◆ **Exercise prompt**
Could you filter the data below down to the lines that hold the word "einsum"?

──────────────────────────────

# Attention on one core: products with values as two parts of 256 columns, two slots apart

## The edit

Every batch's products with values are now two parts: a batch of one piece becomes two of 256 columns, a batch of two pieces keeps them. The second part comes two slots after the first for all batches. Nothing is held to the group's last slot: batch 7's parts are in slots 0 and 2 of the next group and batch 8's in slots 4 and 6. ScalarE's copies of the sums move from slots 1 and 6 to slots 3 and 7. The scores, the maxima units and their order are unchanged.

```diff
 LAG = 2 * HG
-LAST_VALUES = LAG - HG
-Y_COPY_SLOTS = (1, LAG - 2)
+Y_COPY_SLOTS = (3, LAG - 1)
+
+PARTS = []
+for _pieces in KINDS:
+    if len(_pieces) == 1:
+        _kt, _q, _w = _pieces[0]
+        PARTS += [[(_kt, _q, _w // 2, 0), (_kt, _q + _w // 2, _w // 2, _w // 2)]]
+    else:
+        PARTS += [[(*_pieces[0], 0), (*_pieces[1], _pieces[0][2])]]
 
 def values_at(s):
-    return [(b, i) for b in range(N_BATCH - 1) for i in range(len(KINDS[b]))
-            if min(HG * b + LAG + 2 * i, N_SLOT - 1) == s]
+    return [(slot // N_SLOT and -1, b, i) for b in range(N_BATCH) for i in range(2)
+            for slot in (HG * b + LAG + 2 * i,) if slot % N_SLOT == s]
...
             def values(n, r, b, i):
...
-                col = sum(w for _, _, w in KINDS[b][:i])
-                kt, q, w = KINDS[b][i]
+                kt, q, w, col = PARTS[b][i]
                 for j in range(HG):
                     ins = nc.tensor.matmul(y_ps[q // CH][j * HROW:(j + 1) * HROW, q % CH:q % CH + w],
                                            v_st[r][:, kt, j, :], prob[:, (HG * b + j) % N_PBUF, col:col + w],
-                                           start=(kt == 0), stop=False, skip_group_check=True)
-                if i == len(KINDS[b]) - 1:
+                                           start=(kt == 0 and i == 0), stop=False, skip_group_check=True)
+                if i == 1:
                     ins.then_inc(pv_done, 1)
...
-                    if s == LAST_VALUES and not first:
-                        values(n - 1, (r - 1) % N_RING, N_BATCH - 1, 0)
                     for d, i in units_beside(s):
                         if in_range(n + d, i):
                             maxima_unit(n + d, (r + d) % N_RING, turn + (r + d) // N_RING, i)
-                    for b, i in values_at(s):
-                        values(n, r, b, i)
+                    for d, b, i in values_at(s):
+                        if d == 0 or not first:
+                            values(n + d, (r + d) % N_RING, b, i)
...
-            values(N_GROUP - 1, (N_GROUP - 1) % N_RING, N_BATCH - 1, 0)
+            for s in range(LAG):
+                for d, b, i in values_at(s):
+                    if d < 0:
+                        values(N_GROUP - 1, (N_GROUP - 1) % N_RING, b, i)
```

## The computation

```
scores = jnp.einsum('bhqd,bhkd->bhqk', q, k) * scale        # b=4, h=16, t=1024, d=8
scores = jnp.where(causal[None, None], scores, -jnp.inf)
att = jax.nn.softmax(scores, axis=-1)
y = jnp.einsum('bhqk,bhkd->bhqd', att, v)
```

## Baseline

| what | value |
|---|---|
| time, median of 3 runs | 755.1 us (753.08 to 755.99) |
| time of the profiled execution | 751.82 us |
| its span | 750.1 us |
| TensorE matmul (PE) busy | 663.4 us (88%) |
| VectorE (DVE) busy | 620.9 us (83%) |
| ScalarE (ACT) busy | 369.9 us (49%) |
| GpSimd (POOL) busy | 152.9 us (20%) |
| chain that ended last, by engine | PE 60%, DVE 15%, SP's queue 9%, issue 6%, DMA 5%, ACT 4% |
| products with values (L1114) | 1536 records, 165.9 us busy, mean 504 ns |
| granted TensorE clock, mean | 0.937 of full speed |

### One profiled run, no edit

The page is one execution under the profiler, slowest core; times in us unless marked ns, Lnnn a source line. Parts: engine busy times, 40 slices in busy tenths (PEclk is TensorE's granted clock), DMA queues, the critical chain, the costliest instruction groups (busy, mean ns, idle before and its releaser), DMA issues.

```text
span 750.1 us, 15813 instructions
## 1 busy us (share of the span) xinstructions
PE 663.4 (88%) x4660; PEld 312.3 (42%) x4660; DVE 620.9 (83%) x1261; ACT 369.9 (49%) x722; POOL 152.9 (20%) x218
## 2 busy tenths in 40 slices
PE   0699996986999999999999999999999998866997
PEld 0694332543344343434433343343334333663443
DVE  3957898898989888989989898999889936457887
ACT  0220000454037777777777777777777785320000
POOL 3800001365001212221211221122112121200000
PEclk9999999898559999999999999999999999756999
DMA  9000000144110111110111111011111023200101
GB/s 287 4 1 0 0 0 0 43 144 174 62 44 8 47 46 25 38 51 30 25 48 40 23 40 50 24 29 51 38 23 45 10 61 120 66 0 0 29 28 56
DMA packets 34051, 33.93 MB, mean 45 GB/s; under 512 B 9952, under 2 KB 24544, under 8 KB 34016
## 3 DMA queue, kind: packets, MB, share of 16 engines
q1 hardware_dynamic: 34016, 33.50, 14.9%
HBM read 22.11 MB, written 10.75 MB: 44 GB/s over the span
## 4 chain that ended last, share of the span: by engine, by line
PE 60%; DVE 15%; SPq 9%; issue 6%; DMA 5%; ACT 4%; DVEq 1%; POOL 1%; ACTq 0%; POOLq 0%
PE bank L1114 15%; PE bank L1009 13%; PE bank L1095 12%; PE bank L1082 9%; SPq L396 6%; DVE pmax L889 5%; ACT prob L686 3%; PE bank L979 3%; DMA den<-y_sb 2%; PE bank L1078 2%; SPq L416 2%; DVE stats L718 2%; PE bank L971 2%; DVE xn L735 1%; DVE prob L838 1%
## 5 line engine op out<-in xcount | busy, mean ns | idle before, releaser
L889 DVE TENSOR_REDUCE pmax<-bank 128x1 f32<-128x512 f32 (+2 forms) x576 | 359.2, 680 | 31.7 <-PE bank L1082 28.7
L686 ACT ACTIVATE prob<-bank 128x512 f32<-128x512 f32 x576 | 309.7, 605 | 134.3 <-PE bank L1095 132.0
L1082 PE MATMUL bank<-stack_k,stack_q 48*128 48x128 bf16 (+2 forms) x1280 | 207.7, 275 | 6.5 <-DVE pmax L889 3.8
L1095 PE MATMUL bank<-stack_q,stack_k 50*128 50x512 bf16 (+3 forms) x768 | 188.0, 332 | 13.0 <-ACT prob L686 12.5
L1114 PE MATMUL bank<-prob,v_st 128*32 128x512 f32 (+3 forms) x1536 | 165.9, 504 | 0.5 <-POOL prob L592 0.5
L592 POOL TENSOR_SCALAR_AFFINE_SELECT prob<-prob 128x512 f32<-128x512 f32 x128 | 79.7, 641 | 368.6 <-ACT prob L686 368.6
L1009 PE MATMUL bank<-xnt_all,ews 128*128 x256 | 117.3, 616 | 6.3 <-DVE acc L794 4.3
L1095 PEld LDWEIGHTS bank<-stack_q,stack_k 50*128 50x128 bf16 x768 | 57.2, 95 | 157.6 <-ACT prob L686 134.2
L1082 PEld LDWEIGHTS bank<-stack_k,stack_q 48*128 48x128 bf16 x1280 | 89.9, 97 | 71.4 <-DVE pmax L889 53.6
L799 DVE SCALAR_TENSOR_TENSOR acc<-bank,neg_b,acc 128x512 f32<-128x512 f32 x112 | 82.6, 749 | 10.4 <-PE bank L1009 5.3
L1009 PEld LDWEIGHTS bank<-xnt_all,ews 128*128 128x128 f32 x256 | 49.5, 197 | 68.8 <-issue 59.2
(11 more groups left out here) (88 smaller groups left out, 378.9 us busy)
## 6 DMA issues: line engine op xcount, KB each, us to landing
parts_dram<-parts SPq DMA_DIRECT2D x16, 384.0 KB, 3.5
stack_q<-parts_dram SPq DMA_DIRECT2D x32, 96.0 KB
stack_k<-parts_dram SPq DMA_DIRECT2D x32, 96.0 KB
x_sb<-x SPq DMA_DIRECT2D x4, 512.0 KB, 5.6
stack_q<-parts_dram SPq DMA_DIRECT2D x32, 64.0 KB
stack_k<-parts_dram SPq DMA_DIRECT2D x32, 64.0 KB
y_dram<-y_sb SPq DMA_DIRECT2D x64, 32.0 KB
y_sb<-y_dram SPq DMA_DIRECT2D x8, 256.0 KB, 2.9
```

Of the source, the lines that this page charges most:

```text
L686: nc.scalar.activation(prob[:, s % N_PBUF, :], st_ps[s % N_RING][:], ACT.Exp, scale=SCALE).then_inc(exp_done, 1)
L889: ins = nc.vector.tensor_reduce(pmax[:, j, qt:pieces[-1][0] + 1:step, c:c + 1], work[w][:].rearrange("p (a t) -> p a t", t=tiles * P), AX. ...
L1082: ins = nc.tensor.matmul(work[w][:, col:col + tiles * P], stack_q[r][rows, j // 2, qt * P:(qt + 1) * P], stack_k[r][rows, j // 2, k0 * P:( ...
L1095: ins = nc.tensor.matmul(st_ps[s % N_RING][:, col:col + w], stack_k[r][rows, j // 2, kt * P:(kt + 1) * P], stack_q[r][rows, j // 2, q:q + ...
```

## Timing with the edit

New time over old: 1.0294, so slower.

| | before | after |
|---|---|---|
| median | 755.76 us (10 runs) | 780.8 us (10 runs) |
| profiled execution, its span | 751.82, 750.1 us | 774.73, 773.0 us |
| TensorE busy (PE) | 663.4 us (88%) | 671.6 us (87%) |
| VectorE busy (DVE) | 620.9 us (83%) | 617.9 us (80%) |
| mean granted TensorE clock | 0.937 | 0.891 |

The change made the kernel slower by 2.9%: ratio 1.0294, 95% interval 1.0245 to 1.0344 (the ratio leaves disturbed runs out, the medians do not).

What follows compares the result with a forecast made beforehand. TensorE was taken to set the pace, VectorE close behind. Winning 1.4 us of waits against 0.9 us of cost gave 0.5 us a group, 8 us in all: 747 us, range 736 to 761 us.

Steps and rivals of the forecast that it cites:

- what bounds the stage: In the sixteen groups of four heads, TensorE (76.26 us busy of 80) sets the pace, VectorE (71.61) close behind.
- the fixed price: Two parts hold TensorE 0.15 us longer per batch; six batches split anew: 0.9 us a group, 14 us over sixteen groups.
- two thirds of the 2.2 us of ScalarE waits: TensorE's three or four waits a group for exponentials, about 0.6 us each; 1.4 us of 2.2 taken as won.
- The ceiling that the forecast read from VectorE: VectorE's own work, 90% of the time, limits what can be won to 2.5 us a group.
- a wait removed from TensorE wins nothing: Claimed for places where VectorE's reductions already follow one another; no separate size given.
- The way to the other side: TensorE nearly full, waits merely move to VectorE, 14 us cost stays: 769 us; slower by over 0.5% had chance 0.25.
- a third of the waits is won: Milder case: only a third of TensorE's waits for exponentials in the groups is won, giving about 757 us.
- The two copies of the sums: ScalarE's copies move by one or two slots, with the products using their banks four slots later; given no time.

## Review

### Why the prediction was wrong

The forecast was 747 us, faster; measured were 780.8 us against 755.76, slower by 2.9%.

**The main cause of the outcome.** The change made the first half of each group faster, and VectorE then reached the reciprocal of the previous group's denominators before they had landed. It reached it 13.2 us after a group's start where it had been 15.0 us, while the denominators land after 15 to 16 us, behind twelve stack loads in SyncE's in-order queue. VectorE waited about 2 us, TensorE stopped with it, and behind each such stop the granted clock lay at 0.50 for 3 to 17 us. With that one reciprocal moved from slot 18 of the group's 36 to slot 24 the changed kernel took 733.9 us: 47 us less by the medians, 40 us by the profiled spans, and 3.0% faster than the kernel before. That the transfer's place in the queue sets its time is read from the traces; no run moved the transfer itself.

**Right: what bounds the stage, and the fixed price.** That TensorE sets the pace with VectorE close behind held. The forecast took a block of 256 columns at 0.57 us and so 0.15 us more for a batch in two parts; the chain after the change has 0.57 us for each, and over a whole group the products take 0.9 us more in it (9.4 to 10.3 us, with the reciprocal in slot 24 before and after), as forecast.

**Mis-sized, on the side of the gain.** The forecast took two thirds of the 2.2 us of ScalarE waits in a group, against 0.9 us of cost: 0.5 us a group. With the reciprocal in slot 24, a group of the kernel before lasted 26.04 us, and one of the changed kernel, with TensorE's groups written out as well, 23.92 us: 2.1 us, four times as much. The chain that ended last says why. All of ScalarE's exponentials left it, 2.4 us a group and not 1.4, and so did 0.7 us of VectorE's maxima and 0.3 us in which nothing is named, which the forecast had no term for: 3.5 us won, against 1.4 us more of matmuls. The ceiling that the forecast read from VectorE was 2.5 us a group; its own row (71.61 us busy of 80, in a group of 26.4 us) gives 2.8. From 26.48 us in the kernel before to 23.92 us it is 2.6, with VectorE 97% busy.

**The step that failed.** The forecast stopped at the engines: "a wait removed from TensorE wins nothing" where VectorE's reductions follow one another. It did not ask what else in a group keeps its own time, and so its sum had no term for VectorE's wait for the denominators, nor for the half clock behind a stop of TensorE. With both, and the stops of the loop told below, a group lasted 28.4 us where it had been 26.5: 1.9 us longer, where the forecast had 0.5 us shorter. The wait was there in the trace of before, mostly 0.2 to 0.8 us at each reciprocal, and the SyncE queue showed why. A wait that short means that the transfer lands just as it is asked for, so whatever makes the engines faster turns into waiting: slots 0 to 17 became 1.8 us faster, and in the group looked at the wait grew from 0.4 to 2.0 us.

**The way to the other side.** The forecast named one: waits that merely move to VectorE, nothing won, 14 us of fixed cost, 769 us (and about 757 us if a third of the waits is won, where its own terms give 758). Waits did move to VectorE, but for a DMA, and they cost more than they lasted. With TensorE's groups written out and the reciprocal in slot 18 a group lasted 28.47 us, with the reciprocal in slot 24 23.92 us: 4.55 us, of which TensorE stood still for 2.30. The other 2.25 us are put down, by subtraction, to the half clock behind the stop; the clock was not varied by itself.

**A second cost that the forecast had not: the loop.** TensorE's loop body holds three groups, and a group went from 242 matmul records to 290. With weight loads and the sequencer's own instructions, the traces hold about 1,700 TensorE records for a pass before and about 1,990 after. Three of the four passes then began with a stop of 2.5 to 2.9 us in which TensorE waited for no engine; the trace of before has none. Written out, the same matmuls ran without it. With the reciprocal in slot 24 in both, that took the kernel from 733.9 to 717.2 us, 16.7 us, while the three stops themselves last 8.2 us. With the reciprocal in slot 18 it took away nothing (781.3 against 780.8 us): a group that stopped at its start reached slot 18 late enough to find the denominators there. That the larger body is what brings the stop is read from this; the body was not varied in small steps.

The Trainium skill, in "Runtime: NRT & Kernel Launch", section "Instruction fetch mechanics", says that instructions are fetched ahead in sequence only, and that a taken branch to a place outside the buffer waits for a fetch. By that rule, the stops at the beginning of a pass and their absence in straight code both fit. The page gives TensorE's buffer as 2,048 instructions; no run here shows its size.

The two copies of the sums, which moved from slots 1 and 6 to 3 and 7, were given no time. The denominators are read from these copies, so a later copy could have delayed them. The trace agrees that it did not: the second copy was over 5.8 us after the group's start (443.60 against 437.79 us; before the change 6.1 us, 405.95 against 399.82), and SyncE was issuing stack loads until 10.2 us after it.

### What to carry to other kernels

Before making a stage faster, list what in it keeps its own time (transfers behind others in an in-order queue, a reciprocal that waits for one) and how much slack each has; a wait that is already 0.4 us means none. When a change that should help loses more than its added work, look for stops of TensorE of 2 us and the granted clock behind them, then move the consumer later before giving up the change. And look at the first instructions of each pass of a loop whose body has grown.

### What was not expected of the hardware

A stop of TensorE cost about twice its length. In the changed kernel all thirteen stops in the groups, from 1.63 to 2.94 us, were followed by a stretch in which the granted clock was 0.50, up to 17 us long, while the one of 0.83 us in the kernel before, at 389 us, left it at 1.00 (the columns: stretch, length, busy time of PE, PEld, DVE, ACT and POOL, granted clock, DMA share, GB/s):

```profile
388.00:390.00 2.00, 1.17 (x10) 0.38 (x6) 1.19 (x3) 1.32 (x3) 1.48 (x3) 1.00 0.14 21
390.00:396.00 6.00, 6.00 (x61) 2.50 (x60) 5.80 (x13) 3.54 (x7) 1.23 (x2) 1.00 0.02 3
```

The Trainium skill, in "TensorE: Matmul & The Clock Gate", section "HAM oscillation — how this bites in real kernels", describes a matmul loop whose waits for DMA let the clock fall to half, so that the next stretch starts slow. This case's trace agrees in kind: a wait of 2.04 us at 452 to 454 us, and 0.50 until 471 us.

──────────────────────────────

◆ **Solved exercise**
scores = jnp.einsum('bhqd,bhkd->bhqk', q, k) * scale        # b=4, h=16, t=1024, d=8
y = jnp.einsum('bhqk,bhkd->bhqd', att, v)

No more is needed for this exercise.